Chi-squared test in Data Analysis Python - Time & Space Complexity
We want to understand how the time it takes to run a Chi-squared test changes as the size of the data grows.
Specifically, how does the number of operations increase when we have more categories or observations?
Analyze the time complexity of the following code snippet.
import numpy as np
from scipy.stats import chi2_contingency
# Create a contingency table with n rows and m columns
n, m = 100, 5
data = np.random.randint(1, 10, size=(n, m))
# Perform Chi-squared test
chi2, p, dof, expected = chi2_contingency(data)
This code creates a table of counts and runs the Chi-squared test to check if rows and columns are independent.
Identify the loops, recursion, array traversals that repeat.
- Primary operation: Calculating expected counts and summing squared differences for each cell in the table.
- How many times: Once for each cell in the contingency table, so n x m times.
As the number of rows or columns increases, the number of cells grows, so the work grows with the total number of cells.
| Input Size (n x m) | Approx.
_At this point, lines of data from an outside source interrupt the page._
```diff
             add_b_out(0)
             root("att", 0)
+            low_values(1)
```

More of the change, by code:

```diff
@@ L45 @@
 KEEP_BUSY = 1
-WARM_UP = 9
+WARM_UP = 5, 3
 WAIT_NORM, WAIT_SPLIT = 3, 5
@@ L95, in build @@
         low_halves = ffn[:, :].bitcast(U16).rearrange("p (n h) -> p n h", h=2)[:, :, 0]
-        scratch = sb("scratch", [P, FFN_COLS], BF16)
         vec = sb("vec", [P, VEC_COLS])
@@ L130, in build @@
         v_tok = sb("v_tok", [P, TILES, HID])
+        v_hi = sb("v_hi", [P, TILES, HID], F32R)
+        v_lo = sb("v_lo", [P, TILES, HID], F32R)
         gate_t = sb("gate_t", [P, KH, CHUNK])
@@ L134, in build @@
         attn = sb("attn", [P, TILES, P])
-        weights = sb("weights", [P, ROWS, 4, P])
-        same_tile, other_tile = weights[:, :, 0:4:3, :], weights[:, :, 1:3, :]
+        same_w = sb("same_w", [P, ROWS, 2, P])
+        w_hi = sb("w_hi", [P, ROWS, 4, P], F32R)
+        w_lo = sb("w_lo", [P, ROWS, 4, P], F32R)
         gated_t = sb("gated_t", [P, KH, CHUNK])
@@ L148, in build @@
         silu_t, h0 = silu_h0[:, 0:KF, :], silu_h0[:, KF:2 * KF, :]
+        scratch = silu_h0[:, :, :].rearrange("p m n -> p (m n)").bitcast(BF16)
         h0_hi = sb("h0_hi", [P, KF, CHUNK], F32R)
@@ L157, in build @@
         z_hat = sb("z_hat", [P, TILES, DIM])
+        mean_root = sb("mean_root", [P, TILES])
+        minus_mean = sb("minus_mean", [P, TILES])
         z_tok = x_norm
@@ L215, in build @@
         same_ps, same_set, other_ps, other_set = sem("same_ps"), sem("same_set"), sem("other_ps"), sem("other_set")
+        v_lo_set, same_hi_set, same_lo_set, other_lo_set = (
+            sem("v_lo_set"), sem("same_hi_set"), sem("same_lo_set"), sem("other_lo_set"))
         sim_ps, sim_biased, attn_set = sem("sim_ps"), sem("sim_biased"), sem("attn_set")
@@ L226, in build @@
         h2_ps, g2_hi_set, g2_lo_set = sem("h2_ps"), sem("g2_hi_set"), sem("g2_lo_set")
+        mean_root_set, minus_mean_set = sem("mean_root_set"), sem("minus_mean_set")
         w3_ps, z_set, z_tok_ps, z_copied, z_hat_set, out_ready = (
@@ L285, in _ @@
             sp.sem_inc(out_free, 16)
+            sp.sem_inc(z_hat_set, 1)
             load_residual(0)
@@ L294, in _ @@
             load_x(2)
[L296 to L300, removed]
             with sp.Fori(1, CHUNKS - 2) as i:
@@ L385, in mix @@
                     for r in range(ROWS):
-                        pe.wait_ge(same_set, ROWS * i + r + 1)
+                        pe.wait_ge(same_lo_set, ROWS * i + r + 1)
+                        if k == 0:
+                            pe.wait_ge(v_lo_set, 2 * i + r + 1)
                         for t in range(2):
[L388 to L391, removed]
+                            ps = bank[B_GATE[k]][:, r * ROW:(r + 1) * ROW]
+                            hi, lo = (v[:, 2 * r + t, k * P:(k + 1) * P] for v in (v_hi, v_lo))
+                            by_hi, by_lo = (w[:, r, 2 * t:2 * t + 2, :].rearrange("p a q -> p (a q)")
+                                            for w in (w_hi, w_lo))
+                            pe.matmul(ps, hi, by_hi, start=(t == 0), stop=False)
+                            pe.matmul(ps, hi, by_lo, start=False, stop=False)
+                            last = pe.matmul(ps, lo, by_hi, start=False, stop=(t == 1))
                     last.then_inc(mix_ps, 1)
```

Operations |
|---|---|
| 10 x 5 = 50 | About 50 operations |
| 100 x 5 = 500 | About 500 operations |
| 1000 x 5 = 5000 | About 5000 operations |
Pattern observation: The operations grow roughly in direct proportion to the number of cells in the table.
Time Complexity: O(n x m)
This means the time to run the test grows linearly with the number of rows times columns in the data table.
[X] Wrong: "The Chi-squared test runs in constant time no matter the data size."
[OK] Correct: The test must look at every cell to calculate expected counts and differences, so more data means more work.
Understanding how the Chi-squared test scales helps you explain performance when working with larger datasets in real projects.
"What if we changed the data to a 3D contingency table? How would the time complexity change?"